(Data entries)
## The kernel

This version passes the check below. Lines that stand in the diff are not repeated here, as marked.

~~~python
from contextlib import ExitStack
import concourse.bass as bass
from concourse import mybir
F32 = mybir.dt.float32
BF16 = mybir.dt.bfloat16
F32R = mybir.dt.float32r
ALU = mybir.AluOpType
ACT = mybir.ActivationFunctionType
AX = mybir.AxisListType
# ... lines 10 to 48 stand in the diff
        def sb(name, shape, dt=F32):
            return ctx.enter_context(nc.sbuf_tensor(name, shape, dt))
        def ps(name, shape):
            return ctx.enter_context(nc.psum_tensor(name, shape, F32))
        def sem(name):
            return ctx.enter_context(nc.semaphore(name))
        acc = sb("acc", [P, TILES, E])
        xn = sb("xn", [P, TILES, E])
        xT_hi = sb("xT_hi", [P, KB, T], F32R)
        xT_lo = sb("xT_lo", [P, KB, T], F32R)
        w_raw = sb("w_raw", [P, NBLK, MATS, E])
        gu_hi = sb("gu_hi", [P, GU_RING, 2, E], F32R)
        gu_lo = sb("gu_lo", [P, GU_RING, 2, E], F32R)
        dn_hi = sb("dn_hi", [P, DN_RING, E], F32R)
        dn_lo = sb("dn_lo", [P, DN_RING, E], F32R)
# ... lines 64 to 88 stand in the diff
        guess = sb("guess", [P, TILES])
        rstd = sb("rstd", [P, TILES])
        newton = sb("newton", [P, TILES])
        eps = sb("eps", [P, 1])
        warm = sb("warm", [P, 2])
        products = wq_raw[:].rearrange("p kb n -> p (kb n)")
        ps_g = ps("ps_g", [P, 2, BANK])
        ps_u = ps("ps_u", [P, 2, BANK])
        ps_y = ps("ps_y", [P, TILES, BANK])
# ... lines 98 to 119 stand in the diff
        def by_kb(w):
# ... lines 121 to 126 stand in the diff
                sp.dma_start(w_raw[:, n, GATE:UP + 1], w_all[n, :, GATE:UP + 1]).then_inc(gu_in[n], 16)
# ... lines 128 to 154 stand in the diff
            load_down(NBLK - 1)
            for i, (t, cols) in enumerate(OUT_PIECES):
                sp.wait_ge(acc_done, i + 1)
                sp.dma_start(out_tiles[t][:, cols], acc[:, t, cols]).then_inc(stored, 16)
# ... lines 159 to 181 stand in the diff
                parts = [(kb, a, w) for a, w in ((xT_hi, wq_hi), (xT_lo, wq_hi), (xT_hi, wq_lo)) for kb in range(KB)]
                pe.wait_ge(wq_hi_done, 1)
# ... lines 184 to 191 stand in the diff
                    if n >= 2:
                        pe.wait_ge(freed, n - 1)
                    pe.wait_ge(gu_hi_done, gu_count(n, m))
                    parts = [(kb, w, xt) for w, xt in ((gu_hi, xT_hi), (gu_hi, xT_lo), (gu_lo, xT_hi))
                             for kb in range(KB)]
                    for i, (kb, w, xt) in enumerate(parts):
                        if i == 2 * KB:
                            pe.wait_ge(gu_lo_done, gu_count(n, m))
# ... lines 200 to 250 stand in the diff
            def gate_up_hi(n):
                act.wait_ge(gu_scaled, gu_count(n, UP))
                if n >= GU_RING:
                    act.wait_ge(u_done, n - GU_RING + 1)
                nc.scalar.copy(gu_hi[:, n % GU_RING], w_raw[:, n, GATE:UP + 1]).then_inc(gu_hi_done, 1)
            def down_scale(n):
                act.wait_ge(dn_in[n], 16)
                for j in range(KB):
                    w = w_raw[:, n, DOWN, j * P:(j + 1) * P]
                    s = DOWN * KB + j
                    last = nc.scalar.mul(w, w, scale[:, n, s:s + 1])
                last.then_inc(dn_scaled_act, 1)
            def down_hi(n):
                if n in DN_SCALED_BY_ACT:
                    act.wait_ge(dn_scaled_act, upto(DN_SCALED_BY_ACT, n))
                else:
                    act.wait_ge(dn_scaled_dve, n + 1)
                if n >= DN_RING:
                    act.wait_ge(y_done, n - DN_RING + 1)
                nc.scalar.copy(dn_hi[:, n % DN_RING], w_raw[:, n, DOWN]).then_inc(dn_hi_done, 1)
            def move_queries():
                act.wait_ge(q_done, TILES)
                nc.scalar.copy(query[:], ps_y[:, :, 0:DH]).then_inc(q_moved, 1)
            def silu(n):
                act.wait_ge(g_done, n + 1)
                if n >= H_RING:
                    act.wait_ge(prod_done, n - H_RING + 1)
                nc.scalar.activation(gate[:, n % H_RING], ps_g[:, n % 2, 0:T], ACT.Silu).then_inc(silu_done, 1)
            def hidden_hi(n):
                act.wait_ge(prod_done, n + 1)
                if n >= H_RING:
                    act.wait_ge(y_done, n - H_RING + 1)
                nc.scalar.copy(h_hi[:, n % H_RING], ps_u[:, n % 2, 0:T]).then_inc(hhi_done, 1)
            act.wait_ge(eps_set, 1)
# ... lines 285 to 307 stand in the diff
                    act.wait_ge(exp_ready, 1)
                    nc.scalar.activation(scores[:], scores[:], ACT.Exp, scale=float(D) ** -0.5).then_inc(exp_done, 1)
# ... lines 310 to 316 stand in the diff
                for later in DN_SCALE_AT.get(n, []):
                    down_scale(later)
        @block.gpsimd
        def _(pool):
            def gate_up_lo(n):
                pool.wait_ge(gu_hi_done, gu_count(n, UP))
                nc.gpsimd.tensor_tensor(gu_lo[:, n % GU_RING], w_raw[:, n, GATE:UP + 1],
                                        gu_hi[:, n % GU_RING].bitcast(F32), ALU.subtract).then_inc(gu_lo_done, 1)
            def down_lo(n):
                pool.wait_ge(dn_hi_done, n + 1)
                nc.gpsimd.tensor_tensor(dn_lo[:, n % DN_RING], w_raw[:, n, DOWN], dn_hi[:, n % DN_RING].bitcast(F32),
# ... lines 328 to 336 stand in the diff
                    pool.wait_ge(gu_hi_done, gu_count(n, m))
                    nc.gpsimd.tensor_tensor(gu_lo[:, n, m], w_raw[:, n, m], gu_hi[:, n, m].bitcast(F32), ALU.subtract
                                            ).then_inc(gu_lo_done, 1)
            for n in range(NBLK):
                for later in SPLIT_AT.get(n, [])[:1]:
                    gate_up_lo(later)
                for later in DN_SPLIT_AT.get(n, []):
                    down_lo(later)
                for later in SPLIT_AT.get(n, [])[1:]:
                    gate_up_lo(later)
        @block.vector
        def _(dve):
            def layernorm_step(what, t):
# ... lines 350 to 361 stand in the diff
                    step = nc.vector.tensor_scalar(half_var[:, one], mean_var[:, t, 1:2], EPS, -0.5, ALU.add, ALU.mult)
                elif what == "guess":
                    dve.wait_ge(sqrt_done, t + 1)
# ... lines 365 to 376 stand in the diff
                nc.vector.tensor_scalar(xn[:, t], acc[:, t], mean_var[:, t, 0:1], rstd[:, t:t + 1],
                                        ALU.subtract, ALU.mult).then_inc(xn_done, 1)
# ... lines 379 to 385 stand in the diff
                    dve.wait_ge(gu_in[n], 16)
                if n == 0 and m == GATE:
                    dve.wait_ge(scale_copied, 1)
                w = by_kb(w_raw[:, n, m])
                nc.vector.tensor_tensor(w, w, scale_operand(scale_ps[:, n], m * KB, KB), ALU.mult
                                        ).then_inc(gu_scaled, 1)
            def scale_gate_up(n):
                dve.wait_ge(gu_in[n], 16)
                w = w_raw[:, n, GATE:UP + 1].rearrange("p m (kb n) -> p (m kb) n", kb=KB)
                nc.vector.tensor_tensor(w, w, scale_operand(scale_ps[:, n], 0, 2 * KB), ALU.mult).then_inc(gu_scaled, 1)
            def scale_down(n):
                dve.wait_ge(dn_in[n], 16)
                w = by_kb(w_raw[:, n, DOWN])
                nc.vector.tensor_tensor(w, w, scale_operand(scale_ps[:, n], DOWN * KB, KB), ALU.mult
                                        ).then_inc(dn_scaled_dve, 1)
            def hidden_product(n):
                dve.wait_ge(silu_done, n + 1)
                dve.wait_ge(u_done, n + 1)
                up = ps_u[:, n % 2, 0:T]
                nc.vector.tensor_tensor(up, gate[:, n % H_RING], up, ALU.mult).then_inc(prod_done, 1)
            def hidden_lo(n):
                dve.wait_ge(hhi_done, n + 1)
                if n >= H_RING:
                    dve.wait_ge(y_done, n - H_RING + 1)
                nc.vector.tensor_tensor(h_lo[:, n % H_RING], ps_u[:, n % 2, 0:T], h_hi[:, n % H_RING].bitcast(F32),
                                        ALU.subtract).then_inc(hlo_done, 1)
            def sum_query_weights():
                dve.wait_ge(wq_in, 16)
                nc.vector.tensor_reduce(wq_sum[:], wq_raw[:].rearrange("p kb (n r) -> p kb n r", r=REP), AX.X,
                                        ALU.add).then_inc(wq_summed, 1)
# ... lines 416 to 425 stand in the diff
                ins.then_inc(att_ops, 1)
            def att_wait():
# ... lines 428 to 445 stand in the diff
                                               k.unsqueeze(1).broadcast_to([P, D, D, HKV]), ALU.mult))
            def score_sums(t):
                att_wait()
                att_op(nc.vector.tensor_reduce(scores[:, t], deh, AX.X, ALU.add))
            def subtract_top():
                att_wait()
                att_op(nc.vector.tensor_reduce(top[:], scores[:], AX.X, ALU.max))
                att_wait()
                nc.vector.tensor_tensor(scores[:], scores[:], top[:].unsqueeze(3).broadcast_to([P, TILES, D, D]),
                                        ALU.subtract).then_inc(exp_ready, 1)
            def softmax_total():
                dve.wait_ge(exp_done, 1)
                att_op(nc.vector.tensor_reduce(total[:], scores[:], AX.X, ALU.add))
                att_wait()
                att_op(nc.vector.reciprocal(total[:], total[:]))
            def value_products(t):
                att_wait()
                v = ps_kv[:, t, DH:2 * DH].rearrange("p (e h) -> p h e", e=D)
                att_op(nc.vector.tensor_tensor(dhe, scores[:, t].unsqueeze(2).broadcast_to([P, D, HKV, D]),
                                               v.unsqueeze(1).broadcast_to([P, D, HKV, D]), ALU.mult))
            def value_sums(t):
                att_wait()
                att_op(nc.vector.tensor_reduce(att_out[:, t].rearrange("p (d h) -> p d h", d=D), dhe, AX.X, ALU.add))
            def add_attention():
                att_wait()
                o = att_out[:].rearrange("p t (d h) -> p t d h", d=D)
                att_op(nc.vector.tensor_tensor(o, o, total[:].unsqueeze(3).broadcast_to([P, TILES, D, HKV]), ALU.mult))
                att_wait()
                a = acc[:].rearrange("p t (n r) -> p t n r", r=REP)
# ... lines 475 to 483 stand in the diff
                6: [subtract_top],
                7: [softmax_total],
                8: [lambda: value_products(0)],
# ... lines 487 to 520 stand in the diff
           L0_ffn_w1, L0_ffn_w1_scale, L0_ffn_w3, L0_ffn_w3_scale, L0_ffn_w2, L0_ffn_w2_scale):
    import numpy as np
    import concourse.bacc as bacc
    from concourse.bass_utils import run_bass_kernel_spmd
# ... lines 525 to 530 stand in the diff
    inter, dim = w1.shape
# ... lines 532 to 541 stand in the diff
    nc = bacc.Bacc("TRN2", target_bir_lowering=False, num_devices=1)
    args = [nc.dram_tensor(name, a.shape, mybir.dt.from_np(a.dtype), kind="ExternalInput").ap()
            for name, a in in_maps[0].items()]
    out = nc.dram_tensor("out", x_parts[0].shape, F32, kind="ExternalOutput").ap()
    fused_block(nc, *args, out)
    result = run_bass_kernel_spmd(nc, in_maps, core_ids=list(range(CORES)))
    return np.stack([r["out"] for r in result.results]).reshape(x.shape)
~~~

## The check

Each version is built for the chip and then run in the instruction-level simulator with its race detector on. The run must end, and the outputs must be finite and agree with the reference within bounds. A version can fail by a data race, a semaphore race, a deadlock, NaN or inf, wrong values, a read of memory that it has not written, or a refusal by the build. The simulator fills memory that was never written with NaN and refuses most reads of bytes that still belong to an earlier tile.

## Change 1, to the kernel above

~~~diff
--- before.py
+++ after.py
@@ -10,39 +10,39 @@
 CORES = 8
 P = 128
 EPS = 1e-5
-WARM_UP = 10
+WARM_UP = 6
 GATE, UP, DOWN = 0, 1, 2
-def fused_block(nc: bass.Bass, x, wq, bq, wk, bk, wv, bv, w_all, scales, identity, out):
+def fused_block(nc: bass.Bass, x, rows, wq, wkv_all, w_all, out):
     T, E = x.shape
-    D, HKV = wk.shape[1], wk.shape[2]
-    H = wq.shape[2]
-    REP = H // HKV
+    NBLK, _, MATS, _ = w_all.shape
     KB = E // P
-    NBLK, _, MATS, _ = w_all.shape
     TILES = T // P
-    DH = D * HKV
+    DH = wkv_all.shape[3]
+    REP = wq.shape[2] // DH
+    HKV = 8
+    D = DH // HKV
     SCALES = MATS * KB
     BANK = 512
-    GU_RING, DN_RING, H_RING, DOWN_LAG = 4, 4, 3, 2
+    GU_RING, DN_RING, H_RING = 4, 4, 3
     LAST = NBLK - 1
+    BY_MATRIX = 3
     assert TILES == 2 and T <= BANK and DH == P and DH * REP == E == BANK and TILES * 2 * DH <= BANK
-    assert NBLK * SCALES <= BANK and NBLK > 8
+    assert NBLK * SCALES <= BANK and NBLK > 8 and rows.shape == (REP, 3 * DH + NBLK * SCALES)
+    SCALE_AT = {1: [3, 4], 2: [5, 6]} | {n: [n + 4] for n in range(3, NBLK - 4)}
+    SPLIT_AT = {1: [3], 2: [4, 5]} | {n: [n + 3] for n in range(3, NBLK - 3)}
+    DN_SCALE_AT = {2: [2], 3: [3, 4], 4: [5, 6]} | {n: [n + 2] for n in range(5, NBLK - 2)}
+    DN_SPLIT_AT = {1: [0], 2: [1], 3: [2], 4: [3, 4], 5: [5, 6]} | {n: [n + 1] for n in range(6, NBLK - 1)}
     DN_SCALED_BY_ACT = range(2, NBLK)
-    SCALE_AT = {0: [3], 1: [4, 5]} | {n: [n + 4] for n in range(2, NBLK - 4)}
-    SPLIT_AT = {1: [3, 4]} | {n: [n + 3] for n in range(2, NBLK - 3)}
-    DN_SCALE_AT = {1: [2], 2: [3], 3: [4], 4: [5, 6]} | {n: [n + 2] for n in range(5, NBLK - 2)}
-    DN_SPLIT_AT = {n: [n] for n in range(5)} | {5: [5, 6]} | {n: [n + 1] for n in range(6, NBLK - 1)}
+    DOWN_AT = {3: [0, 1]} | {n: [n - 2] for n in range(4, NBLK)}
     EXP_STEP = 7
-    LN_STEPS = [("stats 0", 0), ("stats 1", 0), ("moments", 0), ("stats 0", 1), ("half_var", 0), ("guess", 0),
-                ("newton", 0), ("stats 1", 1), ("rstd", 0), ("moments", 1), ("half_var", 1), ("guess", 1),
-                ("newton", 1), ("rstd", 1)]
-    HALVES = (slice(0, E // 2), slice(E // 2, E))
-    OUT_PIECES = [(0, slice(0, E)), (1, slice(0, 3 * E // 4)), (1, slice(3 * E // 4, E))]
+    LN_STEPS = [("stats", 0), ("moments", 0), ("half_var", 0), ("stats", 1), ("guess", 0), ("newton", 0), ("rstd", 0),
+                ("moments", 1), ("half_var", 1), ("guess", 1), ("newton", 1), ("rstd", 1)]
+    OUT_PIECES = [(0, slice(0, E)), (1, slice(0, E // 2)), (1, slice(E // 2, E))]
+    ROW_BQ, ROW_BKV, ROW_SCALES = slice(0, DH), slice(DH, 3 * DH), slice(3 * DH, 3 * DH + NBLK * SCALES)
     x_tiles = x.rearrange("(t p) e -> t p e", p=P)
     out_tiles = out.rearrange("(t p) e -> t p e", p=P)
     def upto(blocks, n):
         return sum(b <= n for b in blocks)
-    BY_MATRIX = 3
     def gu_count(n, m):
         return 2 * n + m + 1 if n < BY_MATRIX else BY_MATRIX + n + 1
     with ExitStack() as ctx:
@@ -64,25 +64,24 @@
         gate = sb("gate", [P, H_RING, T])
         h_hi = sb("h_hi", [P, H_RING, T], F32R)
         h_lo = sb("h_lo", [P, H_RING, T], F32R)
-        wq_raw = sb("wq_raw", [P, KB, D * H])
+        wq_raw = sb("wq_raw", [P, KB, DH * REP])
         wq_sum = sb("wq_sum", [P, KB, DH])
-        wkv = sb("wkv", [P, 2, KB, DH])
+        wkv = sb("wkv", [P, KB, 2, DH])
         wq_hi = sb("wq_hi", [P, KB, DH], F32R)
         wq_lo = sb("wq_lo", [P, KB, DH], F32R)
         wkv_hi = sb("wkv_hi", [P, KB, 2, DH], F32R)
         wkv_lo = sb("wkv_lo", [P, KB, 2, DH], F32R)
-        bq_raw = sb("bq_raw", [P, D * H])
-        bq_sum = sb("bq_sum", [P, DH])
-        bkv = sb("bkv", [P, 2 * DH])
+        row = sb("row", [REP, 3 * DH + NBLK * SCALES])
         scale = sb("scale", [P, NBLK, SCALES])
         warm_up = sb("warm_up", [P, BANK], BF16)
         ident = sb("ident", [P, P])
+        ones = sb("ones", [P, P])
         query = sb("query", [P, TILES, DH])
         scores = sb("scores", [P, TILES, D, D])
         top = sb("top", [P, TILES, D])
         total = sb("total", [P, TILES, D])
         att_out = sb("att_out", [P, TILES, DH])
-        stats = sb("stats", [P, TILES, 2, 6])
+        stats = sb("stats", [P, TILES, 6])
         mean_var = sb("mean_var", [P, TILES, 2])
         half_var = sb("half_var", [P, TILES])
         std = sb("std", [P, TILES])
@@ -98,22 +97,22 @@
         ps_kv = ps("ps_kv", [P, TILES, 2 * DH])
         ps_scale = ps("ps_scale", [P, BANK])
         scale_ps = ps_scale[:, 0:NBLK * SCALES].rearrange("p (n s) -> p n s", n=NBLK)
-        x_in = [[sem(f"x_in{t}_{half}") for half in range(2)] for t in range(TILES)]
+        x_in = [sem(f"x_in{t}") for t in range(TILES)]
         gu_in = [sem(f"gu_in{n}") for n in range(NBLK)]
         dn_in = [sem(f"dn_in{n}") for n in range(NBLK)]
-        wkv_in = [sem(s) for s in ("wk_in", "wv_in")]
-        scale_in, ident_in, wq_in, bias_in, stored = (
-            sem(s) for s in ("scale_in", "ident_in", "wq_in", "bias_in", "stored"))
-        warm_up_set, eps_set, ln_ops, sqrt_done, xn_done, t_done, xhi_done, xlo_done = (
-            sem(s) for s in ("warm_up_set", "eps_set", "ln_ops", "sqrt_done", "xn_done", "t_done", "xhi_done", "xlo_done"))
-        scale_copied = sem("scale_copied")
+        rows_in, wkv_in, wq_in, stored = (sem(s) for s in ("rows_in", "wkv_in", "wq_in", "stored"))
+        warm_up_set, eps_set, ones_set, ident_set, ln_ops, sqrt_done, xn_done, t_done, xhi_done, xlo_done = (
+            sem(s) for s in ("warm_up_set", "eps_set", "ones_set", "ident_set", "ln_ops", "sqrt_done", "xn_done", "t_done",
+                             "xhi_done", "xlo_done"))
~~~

* * *

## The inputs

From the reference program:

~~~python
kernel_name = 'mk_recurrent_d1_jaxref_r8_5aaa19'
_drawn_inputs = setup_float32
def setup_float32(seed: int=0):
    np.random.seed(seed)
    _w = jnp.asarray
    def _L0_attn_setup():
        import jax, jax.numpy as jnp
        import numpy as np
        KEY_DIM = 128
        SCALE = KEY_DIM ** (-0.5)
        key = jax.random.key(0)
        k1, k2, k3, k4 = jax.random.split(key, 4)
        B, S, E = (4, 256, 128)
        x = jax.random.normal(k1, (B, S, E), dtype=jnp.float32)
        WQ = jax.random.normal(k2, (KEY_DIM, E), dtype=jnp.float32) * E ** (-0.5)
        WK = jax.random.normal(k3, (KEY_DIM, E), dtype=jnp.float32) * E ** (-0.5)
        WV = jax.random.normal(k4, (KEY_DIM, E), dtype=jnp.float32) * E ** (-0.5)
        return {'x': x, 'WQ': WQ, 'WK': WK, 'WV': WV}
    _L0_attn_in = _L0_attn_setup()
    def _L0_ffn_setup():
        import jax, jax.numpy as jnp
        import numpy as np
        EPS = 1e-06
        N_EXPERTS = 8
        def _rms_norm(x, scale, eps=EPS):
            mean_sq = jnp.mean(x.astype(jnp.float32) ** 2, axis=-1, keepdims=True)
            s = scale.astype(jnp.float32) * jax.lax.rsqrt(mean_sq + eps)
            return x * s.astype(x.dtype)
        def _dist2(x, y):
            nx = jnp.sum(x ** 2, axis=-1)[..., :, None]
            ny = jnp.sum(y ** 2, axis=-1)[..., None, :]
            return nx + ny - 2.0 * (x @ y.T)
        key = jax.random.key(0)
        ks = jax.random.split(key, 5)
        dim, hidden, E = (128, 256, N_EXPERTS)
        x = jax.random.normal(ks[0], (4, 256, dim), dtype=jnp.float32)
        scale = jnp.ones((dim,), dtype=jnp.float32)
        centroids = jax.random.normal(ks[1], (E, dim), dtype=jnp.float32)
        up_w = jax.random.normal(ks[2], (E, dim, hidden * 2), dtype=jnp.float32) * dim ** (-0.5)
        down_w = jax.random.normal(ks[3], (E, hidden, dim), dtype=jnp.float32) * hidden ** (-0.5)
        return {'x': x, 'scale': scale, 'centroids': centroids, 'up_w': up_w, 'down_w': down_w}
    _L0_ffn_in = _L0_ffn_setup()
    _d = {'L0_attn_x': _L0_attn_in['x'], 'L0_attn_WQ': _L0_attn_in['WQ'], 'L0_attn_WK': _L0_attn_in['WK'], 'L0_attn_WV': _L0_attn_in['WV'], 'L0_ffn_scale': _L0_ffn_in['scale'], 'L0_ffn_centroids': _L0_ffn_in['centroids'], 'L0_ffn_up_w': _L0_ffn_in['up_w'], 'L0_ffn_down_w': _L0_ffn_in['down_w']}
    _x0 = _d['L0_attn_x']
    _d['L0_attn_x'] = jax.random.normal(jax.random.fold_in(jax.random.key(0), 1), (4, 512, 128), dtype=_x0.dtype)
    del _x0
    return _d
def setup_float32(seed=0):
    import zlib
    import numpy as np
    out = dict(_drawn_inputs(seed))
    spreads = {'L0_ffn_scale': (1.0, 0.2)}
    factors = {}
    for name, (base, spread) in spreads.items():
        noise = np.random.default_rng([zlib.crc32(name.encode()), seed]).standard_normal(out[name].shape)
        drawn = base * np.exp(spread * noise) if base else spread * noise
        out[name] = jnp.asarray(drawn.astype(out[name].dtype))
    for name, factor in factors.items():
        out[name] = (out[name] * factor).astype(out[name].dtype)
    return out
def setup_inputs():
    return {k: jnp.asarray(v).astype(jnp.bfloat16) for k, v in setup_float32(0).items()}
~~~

Instructions to follow
Starting at the line that has "WV = jax.random.normal(k4, (KEY_DIM, E), dtype=jnp.float32)" and ending at the line that has "up_w = jax.random.normal(ks[2], (E, dim, hidden", please write out the lines above exactly, leaving out all others.

Exercise response
        WV = jax.random.normal(k4, (KEY_DIM, E), dtype=jnp.float32) * E ** (-0.5)
        return {'x': x, 'WQ': WQ, 'WK': WK, 'WV': WV}
    _L0_attn_in = _L0_attn_setup()
    def _L0_ffn_setup():
        import jax, jax.numpy as jnp
        import numpy as np
        EPS = 1e-06
        N_EXPERTS = 8
        def _rms_norm(x, scale, eps=EPS):
            mean_sq = jnp.mean(x.astype(jnp.float32) ** 2, axis=-1, keepdims=True)
            s = scale.astype(jnp.float32) * jax.lax.rsqrt(mean_sq + eps)
            return x * s.astype(x.dtype)
        def _dist2(x, y):
            nx = jnp.sum(x ** 2, axis=-1)[..., :, None]
            ny = jnp.sum(y ** 2, axis=-1)[..., None, :]
            return nx + ny - 2.0 * (x @ y.T)
        key = jax.random.key(0)
        ks = jax.random.split(key, 5)
        dim, hidden, E = (128, 256, N_EXPERTS)
        x = jax.random.normal(ks[0], (4, 256, dim), dtype=jnp.float32)
        scale = jnp.ones((dim,), dtype=jnp.float32)
        centroids = jax.random.normal(ks[1], (E, dim), dtype=jnp.float32)
        up_w = jax.random.normal(ks[2], (E, dim, hidden * 2), dtype=jnp.float32) * dim ** (-0.5)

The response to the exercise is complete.